(Data records)
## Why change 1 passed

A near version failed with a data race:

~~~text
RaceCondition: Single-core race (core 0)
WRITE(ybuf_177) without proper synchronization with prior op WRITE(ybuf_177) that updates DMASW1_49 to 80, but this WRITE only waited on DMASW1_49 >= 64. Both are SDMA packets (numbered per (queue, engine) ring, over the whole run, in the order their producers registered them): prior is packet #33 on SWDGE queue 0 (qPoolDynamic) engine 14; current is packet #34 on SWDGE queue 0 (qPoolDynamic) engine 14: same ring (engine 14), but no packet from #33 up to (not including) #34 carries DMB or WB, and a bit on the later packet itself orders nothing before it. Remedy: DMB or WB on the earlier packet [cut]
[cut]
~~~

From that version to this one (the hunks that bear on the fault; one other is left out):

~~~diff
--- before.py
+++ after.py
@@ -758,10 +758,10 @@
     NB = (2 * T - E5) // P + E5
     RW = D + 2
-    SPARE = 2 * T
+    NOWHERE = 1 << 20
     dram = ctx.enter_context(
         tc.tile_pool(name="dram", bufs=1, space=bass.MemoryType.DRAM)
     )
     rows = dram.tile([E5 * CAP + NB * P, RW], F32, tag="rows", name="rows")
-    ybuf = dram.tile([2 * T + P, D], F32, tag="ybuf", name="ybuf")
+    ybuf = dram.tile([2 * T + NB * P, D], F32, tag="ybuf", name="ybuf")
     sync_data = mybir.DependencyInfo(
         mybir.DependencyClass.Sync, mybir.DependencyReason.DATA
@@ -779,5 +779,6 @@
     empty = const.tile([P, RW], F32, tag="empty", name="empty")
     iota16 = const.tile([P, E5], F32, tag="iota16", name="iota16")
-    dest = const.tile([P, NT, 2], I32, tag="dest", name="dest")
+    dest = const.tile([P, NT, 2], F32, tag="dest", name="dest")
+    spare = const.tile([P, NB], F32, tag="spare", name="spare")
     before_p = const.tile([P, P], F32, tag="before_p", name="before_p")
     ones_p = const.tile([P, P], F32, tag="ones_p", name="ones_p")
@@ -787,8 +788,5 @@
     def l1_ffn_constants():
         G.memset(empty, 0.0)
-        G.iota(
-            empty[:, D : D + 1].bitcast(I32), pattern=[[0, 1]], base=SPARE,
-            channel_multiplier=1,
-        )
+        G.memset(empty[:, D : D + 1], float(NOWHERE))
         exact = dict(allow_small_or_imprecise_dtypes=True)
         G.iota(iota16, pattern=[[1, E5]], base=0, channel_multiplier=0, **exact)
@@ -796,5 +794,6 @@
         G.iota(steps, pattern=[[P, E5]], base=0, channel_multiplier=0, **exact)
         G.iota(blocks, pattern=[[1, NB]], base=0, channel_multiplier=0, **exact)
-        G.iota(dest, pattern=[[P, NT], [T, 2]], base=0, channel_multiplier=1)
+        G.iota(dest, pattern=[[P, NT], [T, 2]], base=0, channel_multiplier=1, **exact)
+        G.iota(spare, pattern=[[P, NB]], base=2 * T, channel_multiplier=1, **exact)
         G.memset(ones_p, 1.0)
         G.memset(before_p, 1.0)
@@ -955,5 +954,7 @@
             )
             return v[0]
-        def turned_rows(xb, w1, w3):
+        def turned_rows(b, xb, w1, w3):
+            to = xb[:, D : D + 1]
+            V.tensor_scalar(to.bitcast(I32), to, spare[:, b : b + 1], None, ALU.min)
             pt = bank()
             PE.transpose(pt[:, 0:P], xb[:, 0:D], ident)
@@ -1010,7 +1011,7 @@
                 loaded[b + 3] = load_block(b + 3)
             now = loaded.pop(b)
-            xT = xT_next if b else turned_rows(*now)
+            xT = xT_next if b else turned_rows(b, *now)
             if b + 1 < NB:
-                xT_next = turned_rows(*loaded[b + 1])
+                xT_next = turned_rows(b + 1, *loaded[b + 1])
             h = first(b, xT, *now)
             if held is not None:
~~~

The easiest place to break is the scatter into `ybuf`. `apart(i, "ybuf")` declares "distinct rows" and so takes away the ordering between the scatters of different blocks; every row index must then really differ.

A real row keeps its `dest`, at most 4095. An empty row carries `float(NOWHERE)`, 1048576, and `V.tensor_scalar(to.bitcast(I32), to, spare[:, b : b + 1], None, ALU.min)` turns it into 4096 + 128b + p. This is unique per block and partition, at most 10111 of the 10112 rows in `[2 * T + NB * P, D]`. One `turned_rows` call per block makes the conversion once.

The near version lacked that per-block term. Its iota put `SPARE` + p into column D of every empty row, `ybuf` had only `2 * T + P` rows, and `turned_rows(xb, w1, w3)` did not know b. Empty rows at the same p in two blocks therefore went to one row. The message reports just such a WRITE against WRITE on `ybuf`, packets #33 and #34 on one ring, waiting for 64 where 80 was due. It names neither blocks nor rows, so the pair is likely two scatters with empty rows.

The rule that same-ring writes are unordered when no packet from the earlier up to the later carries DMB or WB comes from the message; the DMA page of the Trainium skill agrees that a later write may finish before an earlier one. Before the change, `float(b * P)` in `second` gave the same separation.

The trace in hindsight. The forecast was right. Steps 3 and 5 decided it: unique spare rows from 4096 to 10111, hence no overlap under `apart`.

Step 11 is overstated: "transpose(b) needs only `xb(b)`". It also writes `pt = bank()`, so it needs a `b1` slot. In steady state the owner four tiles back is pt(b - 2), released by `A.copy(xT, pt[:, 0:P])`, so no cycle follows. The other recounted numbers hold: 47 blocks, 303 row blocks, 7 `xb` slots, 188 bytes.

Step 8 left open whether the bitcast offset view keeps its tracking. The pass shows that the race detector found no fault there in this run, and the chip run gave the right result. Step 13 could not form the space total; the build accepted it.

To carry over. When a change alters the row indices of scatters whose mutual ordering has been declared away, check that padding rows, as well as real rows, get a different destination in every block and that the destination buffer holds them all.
...
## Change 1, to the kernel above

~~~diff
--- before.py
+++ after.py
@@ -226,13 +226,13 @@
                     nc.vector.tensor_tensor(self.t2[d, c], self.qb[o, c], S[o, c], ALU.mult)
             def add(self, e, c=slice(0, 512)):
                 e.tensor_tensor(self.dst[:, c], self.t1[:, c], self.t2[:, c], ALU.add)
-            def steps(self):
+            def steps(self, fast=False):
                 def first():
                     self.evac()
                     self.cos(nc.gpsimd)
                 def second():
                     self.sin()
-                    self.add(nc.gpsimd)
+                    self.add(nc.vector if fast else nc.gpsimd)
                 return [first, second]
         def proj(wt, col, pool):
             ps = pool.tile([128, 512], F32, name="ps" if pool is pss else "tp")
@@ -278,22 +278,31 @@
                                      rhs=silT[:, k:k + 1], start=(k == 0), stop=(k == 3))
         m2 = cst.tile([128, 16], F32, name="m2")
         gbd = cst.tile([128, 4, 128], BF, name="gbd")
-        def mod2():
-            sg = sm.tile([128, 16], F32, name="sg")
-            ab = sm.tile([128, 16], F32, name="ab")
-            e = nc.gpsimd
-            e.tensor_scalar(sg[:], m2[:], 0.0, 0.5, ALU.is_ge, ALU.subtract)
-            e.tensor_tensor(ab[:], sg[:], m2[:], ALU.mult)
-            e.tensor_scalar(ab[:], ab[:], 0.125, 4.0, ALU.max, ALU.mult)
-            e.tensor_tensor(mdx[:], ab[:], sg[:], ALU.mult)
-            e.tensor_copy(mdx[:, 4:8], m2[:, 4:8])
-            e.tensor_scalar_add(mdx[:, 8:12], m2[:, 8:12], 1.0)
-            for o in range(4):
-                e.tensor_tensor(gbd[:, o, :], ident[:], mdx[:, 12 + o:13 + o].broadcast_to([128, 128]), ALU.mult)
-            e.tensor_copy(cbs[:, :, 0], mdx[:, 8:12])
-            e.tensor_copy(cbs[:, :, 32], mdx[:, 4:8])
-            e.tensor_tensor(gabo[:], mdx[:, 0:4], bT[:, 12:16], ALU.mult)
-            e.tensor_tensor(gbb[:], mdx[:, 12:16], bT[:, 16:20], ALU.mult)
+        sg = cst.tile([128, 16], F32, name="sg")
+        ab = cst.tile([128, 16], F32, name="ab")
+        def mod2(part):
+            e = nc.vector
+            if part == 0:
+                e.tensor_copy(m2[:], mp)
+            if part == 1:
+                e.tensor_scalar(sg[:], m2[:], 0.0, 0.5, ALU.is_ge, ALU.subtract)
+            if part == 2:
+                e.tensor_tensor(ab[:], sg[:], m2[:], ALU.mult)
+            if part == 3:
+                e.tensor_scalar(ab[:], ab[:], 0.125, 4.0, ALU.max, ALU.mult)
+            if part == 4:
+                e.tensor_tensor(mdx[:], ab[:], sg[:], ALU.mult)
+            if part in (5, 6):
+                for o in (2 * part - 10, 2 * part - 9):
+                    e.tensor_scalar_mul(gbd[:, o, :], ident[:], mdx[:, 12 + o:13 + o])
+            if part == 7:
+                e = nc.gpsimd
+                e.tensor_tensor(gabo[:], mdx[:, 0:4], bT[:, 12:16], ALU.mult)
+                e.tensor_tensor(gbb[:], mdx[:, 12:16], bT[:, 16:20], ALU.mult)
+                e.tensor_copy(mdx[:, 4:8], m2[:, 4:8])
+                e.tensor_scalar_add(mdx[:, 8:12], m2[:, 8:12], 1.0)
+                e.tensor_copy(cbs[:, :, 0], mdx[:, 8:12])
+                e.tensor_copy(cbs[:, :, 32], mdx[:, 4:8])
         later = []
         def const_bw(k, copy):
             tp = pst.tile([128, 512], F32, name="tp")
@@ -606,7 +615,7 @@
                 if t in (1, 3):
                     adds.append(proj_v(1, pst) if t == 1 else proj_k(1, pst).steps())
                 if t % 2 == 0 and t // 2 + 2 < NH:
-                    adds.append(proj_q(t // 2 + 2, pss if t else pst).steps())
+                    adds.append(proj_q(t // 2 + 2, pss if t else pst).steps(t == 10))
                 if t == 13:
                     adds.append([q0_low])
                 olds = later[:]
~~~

**Your instructions**
Check each line above for "gave" and return the ones that have it.

**Task output**
The rule that same-ring writes are unordered when no packet from the earlier up to the later carries DMB or WB comes from the message; the DMA page of the Trainium skill agrees that a later write may finish before an earlier one. Before the change, `float(b * P)` in `second` gave the same separation.
Step 8 left open whether the bitcast offset view keeps its tracking. The pass shows that the race detector found no fault there in this run, and the chip run gave the right result. Step 13 could not form the space total; the build accepted it.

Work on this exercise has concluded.